━━━━━ Input

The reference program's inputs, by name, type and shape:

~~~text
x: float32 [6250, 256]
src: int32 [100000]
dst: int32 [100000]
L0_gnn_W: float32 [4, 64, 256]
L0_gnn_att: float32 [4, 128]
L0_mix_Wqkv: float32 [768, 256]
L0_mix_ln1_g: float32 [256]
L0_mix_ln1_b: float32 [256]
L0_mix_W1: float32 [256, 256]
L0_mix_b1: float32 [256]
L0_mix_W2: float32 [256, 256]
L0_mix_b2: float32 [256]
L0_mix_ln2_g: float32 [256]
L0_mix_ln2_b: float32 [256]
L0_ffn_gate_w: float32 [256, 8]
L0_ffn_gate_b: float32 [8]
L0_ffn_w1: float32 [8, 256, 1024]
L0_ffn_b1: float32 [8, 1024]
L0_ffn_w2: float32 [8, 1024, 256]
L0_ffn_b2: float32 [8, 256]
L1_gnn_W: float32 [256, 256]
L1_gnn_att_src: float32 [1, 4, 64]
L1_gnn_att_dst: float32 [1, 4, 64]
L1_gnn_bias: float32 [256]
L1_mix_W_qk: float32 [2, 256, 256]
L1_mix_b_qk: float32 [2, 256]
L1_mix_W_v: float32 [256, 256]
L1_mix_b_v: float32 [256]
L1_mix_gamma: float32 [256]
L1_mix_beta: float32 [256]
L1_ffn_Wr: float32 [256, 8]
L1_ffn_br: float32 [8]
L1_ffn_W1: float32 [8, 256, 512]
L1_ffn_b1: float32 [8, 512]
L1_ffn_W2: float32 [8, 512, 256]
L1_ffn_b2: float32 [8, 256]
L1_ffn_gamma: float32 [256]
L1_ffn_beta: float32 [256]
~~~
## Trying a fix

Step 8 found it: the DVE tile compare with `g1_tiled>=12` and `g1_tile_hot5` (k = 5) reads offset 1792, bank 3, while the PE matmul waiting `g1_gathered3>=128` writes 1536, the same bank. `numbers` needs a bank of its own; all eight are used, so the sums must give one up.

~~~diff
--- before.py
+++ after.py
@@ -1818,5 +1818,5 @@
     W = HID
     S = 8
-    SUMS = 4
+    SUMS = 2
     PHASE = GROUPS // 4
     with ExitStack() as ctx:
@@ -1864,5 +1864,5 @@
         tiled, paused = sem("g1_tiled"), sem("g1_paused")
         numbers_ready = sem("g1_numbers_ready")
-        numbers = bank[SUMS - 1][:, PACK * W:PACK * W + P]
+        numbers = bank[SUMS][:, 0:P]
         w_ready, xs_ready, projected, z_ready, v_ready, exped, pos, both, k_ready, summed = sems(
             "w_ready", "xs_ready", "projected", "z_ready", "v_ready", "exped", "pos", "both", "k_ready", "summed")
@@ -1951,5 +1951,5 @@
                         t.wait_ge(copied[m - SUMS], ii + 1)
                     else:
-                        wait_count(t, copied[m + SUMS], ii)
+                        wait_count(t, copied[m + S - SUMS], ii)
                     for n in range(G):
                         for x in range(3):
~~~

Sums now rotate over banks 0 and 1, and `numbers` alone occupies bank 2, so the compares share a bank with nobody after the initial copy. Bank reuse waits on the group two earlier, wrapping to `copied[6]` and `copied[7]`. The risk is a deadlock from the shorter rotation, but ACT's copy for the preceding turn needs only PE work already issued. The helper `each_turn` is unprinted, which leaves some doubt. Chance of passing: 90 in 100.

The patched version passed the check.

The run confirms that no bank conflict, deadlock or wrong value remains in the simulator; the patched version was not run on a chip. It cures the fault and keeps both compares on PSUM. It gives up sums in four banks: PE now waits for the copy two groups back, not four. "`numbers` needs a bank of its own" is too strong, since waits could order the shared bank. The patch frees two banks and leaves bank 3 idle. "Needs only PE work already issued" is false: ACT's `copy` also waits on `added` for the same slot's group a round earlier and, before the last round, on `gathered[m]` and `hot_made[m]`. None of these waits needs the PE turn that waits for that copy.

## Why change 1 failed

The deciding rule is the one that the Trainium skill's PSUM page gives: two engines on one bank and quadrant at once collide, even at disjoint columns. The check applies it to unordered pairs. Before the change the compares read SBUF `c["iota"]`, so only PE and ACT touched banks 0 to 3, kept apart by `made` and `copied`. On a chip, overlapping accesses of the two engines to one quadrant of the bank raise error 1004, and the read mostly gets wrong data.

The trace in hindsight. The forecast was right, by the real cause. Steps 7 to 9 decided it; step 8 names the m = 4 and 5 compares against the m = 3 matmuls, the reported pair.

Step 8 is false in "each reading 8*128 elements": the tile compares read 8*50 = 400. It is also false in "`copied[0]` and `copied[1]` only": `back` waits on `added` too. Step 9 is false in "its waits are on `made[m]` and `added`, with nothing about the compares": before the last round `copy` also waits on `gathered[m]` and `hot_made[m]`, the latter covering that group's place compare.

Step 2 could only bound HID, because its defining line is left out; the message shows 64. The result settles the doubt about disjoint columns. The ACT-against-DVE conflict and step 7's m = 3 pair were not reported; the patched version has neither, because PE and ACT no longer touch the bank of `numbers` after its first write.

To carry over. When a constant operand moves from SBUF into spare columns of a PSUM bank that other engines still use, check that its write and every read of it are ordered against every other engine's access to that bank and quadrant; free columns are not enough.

━━━━━━━━━━

Provide a verbatim reproduction of all the records.

The reference program's inputs, by name, type and shape:

~~~text
x: float32 [6250, 256]
src: int32 [100000]
dst: int32 [100000]
L0_gnn_W: float32 [4, 64, 256]
L0_gnn_att: float32 [4, 128]
L0_mix_Wqkv: float32 [768, 256]
L0_mix_ln1_g: float32 [256]
L0_mix_ln1_b: float32 [256]
L0_mix_W1: float32 [256, 256]
L0_mix_b1: float32 [256]
L0_mix_W2: float32 [256, 256]
L0_mix_b2: float32 [256]
L0_mix_ln2_g: float32 [256]
L0_mix_ln2_b: float32 [256]
L0_ffn_gate_w: float32 [256, 8]
L0_ffn_gate_b: float32 [8]
L0_ffn_w1: float32 [8, 256, 1024]
L0_ffn_b1: float32 [8, 1024]
L0_ffn_w2: float32 [8, 1024, 256]
L0_ffn_b2: float32 [8, 256]
L1_gnn_W: float32 [256, 256]
L1_gnn_att_src: float32 [1, 4, 64]
L1_gnn_att_dst: float32 [1, 4, 64]
L1_gnn_bias: float32 [256]
L1_mix_W_qk: float32 [2, 256, 256]
L1_mix_b_qk: float32 [2, 256]
L1_mix_W_v: float32 [256, 256]
L1_mix_b_v: float32 [256]
L1_mix_gamma: float32 [256]
L1_mix_beta: float32 [256]
L1_ffn_Wr: float32 [256, 8]
L1_ffn_br: float32 [8]
L1_ffn_W1: float32 [8, 256, 512]
L1_ffn_b1: float32 [8, 512]
L1_ffn_W2: float32 [8, 512, 256]
L1_ffn_b2: float32 [8, 256]
L1_ffn_gamma: float32 [256]
L1_ffn_beta: float32 [256]
~~~
## Trying a fix

Step 8 found it: the DVE tile compare with `g1_tiled>=12` and `g1_tile_hot5` (k = 5) reads offset 1792, bank 3, while the PE matmul waiting `g1_gathered3>=128` writes 1536, the same bank. `numbers` needs a bank of its own; all eight are used, so the sums must give one up.

~~~diff
--- before.py
+++ after.py
@@ -1818,5 +1818,5 @@
     W = HID
     S = 8
-    SUMS = 4
+    SUMS = 2
     PHASE = GROUPS // 4
     with ExitStack() as ctx:
@@ -1864,5 +1864,5 @@
         tiled, paused = sem("g1_tiled"), sem("g1_paused")
         numbers_ready = sem("g1_numbers_ready")
-        numbers = bank[SUMS - 1][:, PACK * W:PACK * W + P]
+        numbers = bank[SUMS][:, 0:P]
         w_ready, xs_ready, projected, z_ready, v_ready, exped, pos, both, k_ready, summed = sems(
             "w_ready", "xs_ready", "projected", "z_ready", "v_ready", "exped", "pos", "both", "k_ready", "summed")
@@ -1951,5 +1951,5 @@
                         t.wait_ge(copied[m - SUMS], ii + 1)
                     else:
-                        wait_count(t, copied[m + SUMS], ii)
+                        wait_count(t, copied[m + S - SUMS], ii)
                     for n in range(G):
                         for x in range(3):
~~~

Sums now rotate over banks 0 and 1, and `numbers` alone occupies bank 2, so the compares share a bank with nobody after the initial copy. Bank reuse waits on the group two earlier, wrapping to `copied[6]` and `copied[7]`. The risk is a deadlock from the shorter rotation, but ACT's copy for the preceding turn needs only PE work already issued. The helper `each_turn` is unprinted, which leaves some doubt. Chance of passing: 90 in 100.

The patched version passed the check.

The run confirms that no bank conflict, deadlock or wrong value remains in the simulator; the patched version was not run on a chip. It cures the fault and keeps both compares on PSUM. It gives up sums in four banks: PE now waits for the copy two groups back, not four. "`numbers` needs a bank of its own" is too strong, since waits could order the shared bank. The patch frees two banks and leaves bank 3 idle. "Needs only PE work already issued" is false: ACT's `copy` also waits on `added` for the same slot's group a round earlier and, before the last round, on `gathered[m]` and `hot_made[m]`. None of these waits needs the PE turn that waits for that copy.

## Why change 1 failed

The deciding rule is the one that the Trainium skill's PSUM page gives: two engines on one bank and quadrant at once collide, even at disjoint columns. The check applies it to unordered pairs. Before the change the compares read SBUF `c["iota"]`, so only PE and ACT touched banks 0 to 3, kept apart by `made` and `copied`. On a chip, overlapping accesses of the two engines to one quadrant of the bank raise error 1004, and the read mostly gets wrong data.

The trace in hindsight. The forecast was right, by the real cause. Steps 7 to 9 decided it; step 8 names the m = 4 and 5 compares against the m = 3 matmuls, the reported pair.

Step 8 is false in "each reading 8*128 elements": the tile compares read 8*50 = 400. It is also false in "`copied[0]` and `copied[1]` only": `back` waits on `added` too. Step 9 is false in "its waits are on `made[m]` and `added`, with nothing about the compares": before the last round `copy` also waits on `gathered[m]` and `hot_made[m]`, the latter covering that group's place compare.

Step 2 could only bound HID, because its defining line is left out; the message shows 64. The result settles the doubt about disjoint columns. The ACT-against-DVE conflict and step 7's m = 3 pair were not reported; the patched version has neither, because PE and ACT no longer touch the bank of `numbers` after its first write.

To carry over. When a constant operand moves from SBUF into spare columns of a PSUM bank that other engines still use, check that its write and every read of it are ordered against every other engine's access to that bank and quadrant; free columns are not enough.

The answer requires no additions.